Activity ▸ Once the line containing "The reference program's" is found, copy it and each subsequent line exactly. Stop at the end of the records below.

(Source information)

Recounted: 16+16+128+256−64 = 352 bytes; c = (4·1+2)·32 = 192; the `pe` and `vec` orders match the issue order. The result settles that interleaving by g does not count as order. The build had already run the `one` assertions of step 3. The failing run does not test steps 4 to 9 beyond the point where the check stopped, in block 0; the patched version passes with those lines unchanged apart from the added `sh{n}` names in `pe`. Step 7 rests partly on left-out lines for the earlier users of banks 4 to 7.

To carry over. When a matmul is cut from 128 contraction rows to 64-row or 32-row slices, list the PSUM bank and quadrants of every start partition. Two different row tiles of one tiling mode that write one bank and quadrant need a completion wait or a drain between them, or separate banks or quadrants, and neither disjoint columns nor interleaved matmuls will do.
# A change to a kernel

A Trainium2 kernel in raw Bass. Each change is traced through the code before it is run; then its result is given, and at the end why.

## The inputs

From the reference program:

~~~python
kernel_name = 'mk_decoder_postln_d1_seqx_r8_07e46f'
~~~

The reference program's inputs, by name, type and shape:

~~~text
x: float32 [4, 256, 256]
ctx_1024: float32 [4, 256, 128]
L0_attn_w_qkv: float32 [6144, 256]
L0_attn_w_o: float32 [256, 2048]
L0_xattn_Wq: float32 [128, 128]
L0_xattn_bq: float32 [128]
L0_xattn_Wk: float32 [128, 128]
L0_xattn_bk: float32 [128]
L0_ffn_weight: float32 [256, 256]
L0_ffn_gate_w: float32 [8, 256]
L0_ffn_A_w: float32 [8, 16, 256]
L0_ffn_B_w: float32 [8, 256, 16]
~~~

(End Source information)

Answer space ▸
The reference program's inputs, by name, type and shape:

~~~text
x: float32 [4, 256, 256]
ctx_1024: float32 [4, 256, 128]
L0_attn_w_qkv: float32 [6144, 256]
L0_attn_w_o: float32 [256, 2048]
L0_xattn_Wq: float32 [128, 128]
L0_xattn_bq: float32 [128]
L0_xattn_Wk: float32 [128, 128]
L0_xattn_bk: float32 [128]
L0_ffn_weight: float32 [256, 256]
L0_ffn_gate_w: float32 [8, 256]
L0_ffn_A_w: float32 [8, 16, 256]
L0_ffn_B_w: float32 [8, 256, 16]
~~~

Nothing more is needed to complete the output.